* [INSTRUCTIONS FOR THE TASK]
From the line with "5. Do the parities" through the line with "n+1 after that.", inclusive, return each line of the data below exactly and leave the rest out.
PROVIDED DATA Start Marker
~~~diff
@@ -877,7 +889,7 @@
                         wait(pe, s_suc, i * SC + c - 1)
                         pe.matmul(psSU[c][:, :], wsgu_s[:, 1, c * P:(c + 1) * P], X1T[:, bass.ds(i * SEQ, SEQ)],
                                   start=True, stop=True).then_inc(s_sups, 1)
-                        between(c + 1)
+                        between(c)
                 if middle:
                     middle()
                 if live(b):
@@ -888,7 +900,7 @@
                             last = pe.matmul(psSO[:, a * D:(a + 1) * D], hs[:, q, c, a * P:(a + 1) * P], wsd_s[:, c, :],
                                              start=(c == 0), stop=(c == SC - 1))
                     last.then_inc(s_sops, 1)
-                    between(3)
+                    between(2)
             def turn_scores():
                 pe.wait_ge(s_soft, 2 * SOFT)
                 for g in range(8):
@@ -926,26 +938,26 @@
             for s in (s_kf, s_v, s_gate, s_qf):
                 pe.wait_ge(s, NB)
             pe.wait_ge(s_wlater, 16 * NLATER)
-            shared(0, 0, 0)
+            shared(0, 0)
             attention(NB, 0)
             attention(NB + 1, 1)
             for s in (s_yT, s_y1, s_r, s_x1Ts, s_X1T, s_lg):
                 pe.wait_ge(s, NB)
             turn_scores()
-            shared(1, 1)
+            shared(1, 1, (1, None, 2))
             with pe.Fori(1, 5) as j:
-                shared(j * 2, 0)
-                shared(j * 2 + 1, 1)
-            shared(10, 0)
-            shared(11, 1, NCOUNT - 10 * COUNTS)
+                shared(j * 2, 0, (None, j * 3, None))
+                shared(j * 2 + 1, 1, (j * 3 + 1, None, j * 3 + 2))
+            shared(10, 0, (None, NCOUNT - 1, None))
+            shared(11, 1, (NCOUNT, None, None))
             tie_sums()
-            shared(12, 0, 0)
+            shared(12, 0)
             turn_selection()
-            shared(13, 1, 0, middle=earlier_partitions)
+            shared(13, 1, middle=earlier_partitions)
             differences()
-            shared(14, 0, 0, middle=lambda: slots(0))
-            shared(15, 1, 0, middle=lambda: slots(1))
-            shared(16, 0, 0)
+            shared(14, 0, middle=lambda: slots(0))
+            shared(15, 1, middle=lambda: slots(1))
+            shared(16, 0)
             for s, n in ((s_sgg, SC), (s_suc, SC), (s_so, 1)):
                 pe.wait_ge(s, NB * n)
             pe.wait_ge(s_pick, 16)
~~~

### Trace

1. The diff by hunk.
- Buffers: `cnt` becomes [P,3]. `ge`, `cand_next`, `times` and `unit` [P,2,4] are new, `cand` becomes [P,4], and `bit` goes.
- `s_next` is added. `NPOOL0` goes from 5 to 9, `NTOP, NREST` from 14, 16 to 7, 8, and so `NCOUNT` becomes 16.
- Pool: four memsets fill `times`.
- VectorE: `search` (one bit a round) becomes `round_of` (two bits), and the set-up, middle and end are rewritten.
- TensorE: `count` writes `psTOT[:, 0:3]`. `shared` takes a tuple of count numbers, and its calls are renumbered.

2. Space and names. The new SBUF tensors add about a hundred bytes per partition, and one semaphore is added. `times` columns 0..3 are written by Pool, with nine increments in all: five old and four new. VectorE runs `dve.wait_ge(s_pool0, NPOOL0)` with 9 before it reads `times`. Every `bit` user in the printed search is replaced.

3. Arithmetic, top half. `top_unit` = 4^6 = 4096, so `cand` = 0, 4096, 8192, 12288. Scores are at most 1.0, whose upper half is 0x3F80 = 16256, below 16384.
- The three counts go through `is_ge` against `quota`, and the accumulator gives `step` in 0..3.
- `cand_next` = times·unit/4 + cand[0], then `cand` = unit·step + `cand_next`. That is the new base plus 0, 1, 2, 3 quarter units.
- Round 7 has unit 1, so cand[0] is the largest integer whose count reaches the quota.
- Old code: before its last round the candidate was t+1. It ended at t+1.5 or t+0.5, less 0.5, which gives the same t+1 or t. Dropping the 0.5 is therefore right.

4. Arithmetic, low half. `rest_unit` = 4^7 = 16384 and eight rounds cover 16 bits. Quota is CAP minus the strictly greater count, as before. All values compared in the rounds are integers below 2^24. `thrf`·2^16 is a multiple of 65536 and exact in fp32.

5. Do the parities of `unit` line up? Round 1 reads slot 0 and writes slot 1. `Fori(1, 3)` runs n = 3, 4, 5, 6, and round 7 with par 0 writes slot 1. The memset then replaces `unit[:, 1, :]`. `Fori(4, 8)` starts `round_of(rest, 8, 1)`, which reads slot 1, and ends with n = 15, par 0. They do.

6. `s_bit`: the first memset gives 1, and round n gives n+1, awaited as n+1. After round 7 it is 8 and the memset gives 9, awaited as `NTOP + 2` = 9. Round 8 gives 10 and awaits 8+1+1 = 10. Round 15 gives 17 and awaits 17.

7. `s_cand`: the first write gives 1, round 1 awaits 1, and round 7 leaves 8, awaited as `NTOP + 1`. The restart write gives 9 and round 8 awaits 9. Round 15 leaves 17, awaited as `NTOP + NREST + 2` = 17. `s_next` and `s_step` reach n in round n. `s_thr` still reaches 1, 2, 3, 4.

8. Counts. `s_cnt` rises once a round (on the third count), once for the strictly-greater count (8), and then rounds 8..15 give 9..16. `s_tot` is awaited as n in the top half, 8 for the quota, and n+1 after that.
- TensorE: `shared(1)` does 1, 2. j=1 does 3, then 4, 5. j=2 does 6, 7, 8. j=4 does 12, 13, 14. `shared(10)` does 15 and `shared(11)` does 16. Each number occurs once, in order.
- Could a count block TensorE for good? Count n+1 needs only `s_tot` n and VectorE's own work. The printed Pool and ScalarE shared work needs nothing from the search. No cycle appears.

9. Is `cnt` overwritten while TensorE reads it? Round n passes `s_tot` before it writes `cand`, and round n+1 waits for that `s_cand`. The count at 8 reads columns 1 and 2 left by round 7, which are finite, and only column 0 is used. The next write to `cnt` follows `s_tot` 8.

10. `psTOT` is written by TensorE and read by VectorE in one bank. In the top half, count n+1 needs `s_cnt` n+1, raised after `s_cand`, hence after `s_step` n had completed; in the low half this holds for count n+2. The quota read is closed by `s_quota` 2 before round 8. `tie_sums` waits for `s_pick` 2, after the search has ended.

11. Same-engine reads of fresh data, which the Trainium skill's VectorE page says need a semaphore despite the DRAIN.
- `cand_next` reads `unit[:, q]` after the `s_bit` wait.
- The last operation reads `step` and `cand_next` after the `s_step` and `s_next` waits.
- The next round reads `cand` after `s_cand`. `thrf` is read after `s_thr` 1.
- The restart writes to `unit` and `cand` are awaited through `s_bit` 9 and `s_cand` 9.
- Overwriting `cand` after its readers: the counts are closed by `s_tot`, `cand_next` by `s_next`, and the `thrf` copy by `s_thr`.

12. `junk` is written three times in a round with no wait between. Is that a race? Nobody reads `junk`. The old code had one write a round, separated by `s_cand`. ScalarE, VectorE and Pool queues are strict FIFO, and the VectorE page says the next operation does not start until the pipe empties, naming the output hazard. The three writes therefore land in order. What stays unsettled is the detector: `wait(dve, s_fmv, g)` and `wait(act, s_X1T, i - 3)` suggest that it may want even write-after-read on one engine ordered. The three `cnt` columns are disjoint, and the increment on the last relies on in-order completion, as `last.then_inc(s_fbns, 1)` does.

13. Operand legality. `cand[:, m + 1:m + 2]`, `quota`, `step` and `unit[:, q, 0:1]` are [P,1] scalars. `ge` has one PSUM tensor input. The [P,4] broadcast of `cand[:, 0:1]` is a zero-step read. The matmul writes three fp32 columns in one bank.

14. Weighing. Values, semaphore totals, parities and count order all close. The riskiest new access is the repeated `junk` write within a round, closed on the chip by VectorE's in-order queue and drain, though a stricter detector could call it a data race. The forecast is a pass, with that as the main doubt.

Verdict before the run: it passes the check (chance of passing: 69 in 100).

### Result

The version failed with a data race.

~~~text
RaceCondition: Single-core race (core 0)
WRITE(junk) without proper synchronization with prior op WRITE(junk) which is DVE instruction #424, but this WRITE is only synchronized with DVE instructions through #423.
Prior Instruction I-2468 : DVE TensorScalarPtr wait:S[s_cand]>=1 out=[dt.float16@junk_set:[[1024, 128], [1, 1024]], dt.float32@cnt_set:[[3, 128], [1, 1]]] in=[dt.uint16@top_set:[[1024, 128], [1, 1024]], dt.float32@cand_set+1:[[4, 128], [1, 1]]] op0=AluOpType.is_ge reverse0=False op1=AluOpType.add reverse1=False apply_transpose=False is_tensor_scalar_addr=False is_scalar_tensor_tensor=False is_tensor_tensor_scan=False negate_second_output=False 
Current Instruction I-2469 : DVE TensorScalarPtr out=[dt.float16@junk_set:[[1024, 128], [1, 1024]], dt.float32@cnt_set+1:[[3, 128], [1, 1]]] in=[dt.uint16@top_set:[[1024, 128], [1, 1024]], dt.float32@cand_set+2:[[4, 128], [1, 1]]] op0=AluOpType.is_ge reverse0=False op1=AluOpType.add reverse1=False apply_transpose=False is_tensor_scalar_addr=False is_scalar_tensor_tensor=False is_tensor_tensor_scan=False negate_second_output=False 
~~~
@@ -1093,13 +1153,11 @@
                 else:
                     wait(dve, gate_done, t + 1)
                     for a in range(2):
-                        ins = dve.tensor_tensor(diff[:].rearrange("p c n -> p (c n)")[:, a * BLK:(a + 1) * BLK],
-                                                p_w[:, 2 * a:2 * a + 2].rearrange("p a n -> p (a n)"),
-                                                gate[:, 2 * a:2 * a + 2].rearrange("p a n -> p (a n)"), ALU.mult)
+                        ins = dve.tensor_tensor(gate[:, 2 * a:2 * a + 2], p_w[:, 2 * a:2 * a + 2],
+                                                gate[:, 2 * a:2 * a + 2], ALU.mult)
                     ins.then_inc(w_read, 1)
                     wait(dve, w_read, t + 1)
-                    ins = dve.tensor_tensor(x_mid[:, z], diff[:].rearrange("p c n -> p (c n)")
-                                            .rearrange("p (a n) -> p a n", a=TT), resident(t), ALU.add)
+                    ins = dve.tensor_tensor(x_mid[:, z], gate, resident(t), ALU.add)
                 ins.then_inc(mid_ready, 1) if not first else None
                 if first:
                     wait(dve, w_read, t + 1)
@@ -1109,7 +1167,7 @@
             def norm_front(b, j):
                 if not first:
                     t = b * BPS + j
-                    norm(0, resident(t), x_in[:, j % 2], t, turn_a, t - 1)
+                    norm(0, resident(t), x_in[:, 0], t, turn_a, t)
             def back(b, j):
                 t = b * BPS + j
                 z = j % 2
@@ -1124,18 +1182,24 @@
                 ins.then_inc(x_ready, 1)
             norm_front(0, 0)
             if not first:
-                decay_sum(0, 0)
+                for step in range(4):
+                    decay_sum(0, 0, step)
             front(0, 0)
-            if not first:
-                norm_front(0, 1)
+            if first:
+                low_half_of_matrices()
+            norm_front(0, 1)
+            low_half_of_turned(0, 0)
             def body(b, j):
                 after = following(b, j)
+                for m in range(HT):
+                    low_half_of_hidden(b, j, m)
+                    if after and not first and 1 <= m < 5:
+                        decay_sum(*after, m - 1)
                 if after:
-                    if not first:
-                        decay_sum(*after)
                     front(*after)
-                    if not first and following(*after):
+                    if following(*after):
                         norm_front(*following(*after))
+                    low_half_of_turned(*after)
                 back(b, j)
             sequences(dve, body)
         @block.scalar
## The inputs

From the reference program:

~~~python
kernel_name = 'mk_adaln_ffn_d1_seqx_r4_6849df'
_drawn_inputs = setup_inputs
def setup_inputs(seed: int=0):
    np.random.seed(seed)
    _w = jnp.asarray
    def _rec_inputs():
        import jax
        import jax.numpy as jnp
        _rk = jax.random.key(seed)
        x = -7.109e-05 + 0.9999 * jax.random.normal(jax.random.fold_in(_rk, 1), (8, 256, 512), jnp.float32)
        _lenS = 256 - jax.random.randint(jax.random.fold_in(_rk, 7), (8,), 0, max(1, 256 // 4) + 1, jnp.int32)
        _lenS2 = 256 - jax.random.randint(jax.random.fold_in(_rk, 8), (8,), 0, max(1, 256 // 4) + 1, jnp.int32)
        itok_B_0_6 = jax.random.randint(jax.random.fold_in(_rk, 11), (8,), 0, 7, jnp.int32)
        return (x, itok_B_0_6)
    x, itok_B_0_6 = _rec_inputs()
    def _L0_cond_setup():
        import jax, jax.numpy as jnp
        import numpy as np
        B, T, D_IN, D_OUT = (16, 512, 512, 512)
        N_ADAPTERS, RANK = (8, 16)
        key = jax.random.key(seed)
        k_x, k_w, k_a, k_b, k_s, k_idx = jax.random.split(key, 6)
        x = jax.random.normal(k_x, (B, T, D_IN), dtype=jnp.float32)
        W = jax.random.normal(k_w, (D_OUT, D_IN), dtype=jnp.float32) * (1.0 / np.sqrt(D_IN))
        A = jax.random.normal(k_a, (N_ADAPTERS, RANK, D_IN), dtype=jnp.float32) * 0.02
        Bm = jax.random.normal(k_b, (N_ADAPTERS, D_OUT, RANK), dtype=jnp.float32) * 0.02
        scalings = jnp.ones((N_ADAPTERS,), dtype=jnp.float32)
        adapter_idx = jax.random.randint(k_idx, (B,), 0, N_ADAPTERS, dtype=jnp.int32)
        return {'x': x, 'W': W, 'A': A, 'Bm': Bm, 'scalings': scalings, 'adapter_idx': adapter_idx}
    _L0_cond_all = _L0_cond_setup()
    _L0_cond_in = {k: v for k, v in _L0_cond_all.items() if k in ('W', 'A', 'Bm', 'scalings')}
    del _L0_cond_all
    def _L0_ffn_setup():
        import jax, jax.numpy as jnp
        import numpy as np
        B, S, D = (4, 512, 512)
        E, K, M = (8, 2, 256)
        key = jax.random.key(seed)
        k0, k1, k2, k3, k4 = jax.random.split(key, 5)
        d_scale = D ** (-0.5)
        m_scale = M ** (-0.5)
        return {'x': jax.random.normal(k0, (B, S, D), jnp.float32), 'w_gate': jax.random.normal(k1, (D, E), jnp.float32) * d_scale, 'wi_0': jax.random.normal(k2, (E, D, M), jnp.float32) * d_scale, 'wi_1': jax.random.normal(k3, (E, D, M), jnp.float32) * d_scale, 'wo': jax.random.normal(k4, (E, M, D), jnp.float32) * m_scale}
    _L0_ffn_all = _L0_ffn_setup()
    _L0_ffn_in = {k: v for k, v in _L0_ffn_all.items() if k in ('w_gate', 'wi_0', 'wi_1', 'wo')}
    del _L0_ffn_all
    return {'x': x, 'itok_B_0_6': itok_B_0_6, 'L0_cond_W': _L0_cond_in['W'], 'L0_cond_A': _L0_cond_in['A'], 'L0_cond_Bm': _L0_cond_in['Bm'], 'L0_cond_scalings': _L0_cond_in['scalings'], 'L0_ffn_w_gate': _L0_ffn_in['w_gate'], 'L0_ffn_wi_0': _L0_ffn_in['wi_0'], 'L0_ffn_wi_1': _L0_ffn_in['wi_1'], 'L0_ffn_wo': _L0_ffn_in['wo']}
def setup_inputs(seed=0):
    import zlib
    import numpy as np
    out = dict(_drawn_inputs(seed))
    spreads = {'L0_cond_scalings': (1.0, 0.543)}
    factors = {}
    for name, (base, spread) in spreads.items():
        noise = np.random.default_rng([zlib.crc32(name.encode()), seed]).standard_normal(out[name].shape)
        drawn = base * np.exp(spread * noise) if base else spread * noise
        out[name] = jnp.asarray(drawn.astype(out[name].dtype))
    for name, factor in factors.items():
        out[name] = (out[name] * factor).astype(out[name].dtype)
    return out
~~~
PROVIDED DATA End Marker
* [PROBLEM SOLUTION]
5. Do the parities of `unit` line up? Round 1 reads slot 0 and writes slot 1. `Fori(1, 3)` runs n = 3, 4, 5, 6, and round 7 with par 0 writes slot 1. The memset then replaces `unit[:, 1, :]`. `Fori(4, 8)` starts `round_of(rest, 8, 1)`, which reads slot 1, and ends with n = 15, par 0. They do.

6. `s_bit`: the first memset gives 1, and round n gives n+1, awaited as n+1. After round 7 it is 8 and the memset gives 9, awaited as `NTOP + 2` = 9. Round 8 gives 10 and awaits 8+1+1 = 10. Round 15 gives 17 and awaits 17.

7. `s_cand`: the first write gives 1, round 1 awaits 1, and round 7 leaves 8, awaited as `NTOP + 1`. The restart write gives 9 and round 8 awaits 9. Round 15 leaves 17, awaited as `NTOP + NREST + 2` = 17. `s_next` and `s_step` reach n in round n. `s_thr` still reaches 1, 2, 3, 4.

8. Counts. `s_cnt` rises once a round (on the third count), once for the strictly-greater count (8), and then rounds 8..15 give 9..16. `s_tot` is awaited as n in the top half, 8 for the quota, and n+1 after that.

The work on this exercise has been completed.